## Task objective
Your output should be the whole listing, identical to the original.

_____

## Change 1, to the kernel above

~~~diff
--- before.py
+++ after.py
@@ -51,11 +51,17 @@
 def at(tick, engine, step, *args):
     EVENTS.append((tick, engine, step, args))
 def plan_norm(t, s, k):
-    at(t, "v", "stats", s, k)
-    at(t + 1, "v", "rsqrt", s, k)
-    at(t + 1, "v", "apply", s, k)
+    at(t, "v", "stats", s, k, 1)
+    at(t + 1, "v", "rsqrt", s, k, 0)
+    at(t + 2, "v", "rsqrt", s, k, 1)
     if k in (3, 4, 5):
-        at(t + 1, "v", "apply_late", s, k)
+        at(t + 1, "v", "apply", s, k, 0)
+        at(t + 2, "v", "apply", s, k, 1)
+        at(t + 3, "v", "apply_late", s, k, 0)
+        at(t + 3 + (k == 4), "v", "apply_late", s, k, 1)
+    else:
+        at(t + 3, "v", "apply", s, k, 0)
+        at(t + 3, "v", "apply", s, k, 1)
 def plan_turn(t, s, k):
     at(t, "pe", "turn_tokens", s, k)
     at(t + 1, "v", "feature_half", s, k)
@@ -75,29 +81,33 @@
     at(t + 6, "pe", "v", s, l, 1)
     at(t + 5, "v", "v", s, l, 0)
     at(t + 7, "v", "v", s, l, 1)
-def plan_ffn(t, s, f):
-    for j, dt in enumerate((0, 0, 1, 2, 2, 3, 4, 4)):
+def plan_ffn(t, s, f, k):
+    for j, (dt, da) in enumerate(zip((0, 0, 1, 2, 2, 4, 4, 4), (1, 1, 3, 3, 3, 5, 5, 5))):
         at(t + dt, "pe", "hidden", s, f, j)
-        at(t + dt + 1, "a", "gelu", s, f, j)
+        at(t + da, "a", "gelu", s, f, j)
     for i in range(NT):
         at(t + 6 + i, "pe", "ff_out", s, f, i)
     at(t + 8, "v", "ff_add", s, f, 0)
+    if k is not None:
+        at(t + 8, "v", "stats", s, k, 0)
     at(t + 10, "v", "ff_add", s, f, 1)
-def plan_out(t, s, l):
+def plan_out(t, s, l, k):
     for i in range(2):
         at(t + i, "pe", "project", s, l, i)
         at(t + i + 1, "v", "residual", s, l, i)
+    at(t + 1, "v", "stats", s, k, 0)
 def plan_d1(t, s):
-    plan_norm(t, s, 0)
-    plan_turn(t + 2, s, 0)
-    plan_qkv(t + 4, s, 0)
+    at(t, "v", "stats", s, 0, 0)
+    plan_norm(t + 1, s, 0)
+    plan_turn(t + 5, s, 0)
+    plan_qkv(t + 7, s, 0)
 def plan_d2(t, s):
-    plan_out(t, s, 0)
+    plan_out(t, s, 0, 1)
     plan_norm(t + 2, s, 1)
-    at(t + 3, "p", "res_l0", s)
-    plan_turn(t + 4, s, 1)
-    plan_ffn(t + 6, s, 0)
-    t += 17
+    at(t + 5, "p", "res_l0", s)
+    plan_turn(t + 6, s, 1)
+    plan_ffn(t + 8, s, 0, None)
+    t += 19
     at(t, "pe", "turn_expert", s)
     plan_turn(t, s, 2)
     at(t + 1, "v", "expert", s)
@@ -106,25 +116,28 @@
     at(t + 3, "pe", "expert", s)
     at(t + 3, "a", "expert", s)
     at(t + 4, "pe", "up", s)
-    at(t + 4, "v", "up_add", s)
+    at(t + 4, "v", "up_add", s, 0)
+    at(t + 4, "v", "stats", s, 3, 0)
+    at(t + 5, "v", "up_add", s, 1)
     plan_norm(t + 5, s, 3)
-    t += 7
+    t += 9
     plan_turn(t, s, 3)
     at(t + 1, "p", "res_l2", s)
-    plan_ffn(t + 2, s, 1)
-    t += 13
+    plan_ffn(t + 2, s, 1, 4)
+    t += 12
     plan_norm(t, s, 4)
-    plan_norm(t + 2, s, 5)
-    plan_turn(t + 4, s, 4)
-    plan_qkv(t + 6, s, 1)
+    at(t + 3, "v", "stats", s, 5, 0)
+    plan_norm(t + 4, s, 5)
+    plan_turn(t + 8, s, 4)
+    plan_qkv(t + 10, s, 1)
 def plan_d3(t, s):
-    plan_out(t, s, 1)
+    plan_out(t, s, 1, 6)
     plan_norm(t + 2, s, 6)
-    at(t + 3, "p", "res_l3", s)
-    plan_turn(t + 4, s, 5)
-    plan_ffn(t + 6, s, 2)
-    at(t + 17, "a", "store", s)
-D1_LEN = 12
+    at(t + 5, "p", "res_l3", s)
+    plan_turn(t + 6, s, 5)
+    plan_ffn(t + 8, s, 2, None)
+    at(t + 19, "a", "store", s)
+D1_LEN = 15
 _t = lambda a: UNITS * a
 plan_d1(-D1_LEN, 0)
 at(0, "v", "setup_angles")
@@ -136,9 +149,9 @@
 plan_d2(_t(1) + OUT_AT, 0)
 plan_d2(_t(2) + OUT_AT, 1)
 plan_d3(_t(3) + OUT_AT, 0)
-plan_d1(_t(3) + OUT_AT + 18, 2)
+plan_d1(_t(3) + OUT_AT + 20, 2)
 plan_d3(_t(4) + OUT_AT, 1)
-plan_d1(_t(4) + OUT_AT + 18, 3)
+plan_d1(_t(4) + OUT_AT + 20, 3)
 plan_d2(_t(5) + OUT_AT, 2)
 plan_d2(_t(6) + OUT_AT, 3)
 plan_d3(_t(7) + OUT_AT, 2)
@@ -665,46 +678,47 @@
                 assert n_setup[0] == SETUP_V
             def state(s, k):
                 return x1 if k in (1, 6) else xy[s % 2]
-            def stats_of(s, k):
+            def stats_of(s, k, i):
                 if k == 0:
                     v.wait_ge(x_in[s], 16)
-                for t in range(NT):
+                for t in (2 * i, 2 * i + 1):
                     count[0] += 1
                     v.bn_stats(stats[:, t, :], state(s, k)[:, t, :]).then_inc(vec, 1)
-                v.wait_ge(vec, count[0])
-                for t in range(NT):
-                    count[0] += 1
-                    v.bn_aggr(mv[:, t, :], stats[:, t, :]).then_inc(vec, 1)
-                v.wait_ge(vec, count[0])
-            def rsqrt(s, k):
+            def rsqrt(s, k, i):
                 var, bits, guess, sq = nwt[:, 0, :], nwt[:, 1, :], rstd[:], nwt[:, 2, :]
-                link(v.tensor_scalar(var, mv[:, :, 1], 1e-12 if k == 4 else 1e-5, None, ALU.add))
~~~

_____

## Response
## Change 1, to the kernel above

~~~diff
--- before.py
+++ after.py
@@ -51,11 +51,17 @@
 def at(tick, engine, step, *args):
     EVENTS.append((tick, engine, step, args))
 def plan_norm(t, s, k):
-    at(t, "v", "stats", s, k)
-    at(t + 1, "v", "rsqrt", s, k)
-    at(t + 1, "v", "apply", s, k)
+    at(t, "v", "stats", s, k, 1)
+    at(t + 1, "v", "rsqrt", s, k, 0)
+    at(t + 2, "v", "rsqrt", s, k, 1)
     if k in (3, 4, 5):
-        at(t + 1, "v", "apply_late", s, k)
+        at(t + 1, "v", "apply", s, k, 0)
+        at(t + 2, "v", "apply", s, k, 1)
+        at(t + 3, "v", "apply_late", s, k, 0)
+        at(t + 3 + (k == 4), "v", "apply_late", s, k, 1)
+    else:
+        at(t + 3, "v", "apply", s, k, 0)
+        at(t + 3, "v", "apply", s, k, 1)
 def plan_turn(t, s, k):
     at(t, "pe", "turn_tokens", s, k)
     at(t + 1, "v", "feature_half", s, k)
@@ -75,29 +81,33 @@
     at(t + 6, "pe", "v", s, l, 1)
     at(t + 5, "v", "v", s, l, 0)
     at(t + 7, "v", "v", s, l, 1)
-def plan_ffn(t, s, f):
-    for j, dt in enumerate((0, 0, 1, 2, 2, 3, 4, 4)):
+def plan_ffn(t, s, f, k):
+    for j, (dt, da) in enumerate(zip((0, 0, 1, 2, 2, 4, 4, 4), (1, 1, 3, 3, 3, 5, 5, 5))):
         at(t + dt, "pe", "hidden", s, f, j)
-        at(t + dt + 1, "a", "gelu", s, f, j)
+        at(t + da, "a", "gelu", s, f, j)
     for i in range(NT):
         at(t + 6 + i, "pe", "ff_out", s, f, i)
     at(t + 8, "v", "ff_add", s, f, 0)
+    if k is not None:
+        at(t + 8, "v", "stats", s, k, 0)
     at(t + 10, "v", "ff_add", s, f, 1)
-def plan_out(t, s, l):
+def plan_out(t, s, l, k):
     for i in range(2):
         at(t + i, "pe", "project", s, l, i)
         at(t + i + 1, "v", "residual", s, l, i)
+    at(t + 1, "v", "stats", s, k, 0)
 def plan_d1(t, s):
-    plan_norm(t, s, 0)
-    plan_turn(t + 2, s, 0)
-    plan_qkv(t + 4, s, 0)
+    at(t, "v", "stats", s, 0, 0)
+    plan_norm(t + 1, s, 0)
+    plan_turn(t + 5, s, 0)
+    plan_qkv(t + 7, s, 0)
 def plan_d2(t, s):
-    plan_out(t, s, 0)
+    plan_out(t, s, 0, 1)
     plan_norm(t + 2, s, 1)
-    at(t + 3, "p", "res_l0", s)
-    plan_turn(t + 4, s, 1)
-    plan_ffn(t + 6, s, 0)
-    t += 17
+    at(t + 5, "p", "res_l0", s)
+    plan_turn(t + 6, s, 1)
+    plan_ffn(t + 8, s, 0, None)
+    t += 19
     at(t, "pe", "turn_expert", s)
     plan_turn(t, s, 2)
     at(t + 1, "v", "expert", s)
@@ -106,25 +116,28 @@
     at(t + 3, "pe", "expert", s)
     at(t + 3, "a", "expert", s)
     at(t + 4, "pe", "up", s)
-    at(t + 4, "v", "up_add", s)
+    at(t + 4, "v", "up_add", s, 0)
+    at(t + 4, "v", "stats", s, 3, 0)
+    at(t + 5, "v", "up_add", s, 1)
     plan_norm(t + 5, s, 3)
-    t += 7
+    t += 9
     plan_turn(t, s, 3)
     at(t + 1, "p", "res_l2", s)
-    plan_ffn(t + 2, s, 1)
-    t += 13
+    plan_ffn(t + 2, s, 1, 4)
+    t += 12
     plan_norm(t, s, 4)
-    plan_norm(t + 2, s, 5)
-    plan_turn(t + 4, s, 4)
-    plan_qkv(t + 6, s, 1)
+    at(t + 3, "v", "stats", s, 5, 0)
+    plan_norm(t + 4, s, 5)
+    plan_turn(t + 8, s, 4)
+    plan_qkv(t + 10, s, 1)
 def plan_d3(t, s):
-    plan_out(t, s, 1)
+    plan_out(t, s, 1, 6)
     plan_norm(t + 2, s, 6)
-    at(t + 3, "p", "res_l3", s)
-    plan_turn(t + 4, s, 5)
-    plan_ffn(t + 6, s, 2)
-    at(t + 17, "a", "store", s)
-D1_LEN = 12
+    at(t + 5, "p", "res_l3", s)
+    plan_turn(t + 6, s, 5)
+    plan_ffn(t + 8, s, 2, None)
+    at(t + 19, "a", "store", s)
+D1_LEN = 15
 _t = lambda a: UNITS * a
 plan_d1(-D1_LEN, 0)
 at(0, "v", "setup_angles")
@@ -136,9 +149,9 @@
 plan_d2(_t(1) + OUT_AT, 0)
 plan_d2(_t(2) + OUT_AT, 1)
 plan_d3(_t(3) + OUT_AT, 0)
-plan_d1(_t(3) + OUT_AT + 18, 2)
+plan_d1(_t(3) + OUT_AT + 20, 2)
 plan_d3(_t(4) + OUT_AT, 1)
-plan_d1(_t(4) + OUT_AT + 18, 3)
+plan_d1(_t(4) + OUT_AT + 20, 3)
 plan_d2(_t(5) + OUT_AT, 2)
 plan_d2(_t(6) + OUT_AT, 3)
 plan_d3(_t(7) + OUT_AT, 2)
@@ -665,46 +678,47 @@
                 assert n_setup[0] == SETUP_V
             def state(s, k):
                 return x1 if k in (1, 6) else xy[s % 2]
-            def stats_of(s, k):
+            def stats_of(s, k, i):
                 if k == 0:
                     v.wait_ge(x_in[s], 16)
-                for t in range(NT):
+                for t in (2 * i, 2 * i + 1):
                     count[0] += 1
                     v.bn_stats(stats[:, t, :], state(s, k)[:, t, :]).then_inc(vec, 1)
-                v.wait_ge(vec, count[0])
-                for t in range(NT):
-                    count[0] += 1
-                    v.bn_aggr(mv[:, t, :], stats[:, t, :]).then_inc(vec, 1)
-                v.wait_ge(vec, count[0])
-            def rsqrt(s, k):
+            def rsqrt(s, k, i):
                 var, bits, guess, sq = nwt[:, 0, :], nwt[:, 1, :], rstd[:], nwt[:, 2, :]
-                link(v.tensor_scalar(var, mv[:, :, 1], 1e-12 if k == 4 else 1e-5, None, ALU.add))
~~~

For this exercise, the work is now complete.